Calling a Halt to Skewed Arbitration Practices


This article analyses the verdict delivered by the High Court of Delhi in ‘Assignia-Vil JV v. Rail Vikas Nigam Limited’, Arb. P. No. 677/2015 decided on: 29th April 2016,[1] wherein the Court observed that the Arbitration and Conciliation (Amendment) Act, 2015 (hereinafter referred to as “the Amendment Act”) mandates that if the parties and the arbitrator appointed enjoy any of the relationships as mentioned in the Amendment Act,[2] then in such cases that person cannot be appointed as an arbitrator. In the instance case, the relationship between the arbitrator and a party in dispute was that of employer and employee, which the Court prohibited inter alia stating that justifiable doubts may arise as to the independence and impartiality of an employee of one of the parties appointed as an arbitrator.

Through this article, we briefly assert the facts leading up to the present petition, the arguments put forward and the judgments relied upon by the parties to the arbitration petition and analyse and assess the impact of the observations made by the concerned Hon’ble Judge with specific regard to the interpretation of the provisions of the Amended Act.

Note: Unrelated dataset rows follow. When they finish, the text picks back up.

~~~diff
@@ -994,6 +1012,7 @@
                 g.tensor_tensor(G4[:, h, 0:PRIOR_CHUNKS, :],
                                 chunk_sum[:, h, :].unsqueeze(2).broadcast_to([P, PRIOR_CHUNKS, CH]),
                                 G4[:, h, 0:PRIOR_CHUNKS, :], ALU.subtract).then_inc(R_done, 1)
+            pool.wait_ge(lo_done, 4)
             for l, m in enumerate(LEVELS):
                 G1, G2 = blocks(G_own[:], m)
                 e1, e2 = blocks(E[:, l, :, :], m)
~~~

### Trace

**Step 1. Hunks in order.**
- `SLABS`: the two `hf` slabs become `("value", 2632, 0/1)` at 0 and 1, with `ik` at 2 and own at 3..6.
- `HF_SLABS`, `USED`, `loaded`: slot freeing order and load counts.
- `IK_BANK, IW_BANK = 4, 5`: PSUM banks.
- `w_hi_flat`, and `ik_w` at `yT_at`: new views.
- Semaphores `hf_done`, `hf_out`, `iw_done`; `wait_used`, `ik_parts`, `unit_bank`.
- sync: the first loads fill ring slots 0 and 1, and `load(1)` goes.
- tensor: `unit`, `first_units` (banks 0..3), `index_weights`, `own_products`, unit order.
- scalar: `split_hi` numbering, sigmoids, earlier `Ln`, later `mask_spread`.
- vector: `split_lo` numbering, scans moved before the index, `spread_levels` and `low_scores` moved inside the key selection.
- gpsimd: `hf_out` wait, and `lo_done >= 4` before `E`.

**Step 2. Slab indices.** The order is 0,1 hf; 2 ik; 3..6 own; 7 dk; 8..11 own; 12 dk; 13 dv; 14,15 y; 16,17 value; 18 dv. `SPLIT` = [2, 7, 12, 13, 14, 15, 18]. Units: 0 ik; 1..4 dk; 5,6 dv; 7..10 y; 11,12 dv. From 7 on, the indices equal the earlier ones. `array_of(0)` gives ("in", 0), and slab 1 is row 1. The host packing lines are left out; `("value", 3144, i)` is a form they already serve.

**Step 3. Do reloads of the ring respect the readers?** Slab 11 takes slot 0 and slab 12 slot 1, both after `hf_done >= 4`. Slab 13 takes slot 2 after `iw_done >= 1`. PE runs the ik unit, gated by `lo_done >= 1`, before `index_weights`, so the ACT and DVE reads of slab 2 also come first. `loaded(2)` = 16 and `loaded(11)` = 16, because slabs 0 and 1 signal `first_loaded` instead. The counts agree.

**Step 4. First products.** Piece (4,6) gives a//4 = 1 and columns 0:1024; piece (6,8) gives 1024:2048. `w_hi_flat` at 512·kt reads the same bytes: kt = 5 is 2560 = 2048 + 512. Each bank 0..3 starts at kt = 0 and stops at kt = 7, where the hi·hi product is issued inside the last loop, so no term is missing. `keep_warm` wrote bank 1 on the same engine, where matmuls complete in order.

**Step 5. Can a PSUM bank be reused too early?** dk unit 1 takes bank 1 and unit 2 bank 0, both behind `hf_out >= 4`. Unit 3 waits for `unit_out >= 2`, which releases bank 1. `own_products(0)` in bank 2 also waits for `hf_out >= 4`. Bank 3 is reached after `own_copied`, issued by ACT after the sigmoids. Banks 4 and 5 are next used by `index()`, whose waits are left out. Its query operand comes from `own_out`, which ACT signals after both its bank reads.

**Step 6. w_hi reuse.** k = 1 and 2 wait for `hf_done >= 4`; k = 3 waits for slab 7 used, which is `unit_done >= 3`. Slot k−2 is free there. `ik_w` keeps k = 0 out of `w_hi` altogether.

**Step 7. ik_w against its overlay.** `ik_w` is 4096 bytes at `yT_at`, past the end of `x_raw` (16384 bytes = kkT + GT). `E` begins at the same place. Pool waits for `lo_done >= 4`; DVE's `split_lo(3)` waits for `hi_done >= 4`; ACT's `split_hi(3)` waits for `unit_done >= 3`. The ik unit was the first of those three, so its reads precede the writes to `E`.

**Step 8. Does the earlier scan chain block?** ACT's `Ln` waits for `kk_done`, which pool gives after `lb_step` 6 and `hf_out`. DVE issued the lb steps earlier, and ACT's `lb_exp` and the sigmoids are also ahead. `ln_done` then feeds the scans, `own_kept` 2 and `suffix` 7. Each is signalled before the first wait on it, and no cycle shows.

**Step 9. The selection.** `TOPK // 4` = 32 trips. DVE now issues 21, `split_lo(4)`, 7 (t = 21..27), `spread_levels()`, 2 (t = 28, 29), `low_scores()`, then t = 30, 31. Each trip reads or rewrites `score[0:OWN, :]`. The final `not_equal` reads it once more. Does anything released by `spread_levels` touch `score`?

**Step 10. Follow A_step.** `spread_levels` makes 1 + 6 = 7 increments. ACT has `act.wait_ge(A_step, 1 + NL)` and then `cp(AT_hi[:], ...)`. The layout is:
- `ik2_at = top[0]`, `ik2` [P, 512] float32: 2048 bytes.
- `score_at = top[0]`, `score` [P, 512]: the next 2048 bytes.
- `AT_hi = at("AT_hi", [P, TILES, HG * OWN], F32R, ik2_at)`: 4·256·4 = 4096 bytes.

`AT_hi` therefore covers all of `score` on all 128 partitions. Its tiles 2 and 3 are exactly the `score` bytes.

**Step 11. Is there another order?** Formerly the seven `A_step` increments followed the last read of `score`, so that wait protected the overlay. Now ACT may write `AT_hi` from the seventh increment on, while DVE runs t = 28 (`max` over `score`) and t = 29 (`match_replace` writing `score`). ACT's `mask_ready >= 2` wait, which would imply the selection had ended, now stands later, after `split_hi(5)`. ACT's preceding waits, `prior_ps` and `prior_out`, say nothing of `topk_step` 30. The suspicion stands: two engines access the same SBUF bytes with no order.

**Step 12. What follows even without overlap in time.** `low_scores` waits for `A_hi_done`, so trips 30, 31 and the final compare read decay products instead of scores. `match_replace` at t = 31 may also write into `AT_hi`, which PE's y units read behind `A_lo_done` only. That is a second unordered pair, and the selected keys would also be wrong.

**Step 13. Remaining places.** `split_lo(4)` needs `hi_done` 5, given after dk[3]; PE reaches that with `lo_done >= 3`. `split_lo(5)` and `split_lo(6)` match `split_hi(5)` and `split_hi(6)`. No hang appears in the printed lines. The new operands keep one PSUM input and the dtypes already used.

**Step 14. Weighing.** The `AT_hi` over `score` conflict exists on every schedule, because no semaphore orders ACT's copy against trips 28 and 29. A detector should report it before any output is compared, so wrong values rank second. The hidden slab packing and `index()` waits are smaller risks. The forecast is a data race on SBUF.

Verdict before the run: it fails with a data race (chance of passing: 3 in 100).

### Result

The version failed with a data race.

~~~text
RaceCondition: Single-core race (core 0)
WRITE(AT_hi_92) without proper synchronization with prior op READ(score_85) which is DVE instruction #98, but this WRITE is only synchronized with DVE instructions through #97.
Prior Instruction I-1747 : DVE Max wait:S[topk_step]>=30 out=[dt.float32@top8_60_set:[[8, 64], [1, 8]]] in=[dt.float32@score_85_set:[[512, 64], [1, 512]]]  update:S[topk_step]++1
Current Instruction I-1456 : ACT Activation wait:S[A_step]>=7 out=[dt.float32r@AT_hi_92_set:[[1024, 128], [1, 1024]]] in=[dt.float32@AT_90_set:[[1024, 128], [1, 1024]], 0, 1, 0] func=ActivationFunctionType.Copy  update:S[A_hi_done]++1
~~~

Facts leading up to the present Petition

On 07th March 2012, Rail Vikas Nigam Limited (hereinafter referred to as “the respondent”), issued an invitation for bid for certain construction works, doubling between Utrahtia junction and Rae Bareli Junction. Vide its letter dated 04th May 2012, Assignia-Vil JV (hereinafter referred to as “the petitioner”), submitted its bid, which was accepted by the respondent by its letter of acceptance dated 09th July, 2012. Consequent to this, the petitioner and the respondent entered into a contract agreement dated 14th August 2012 for a term of 30 months, plus a 6 months defect liability period.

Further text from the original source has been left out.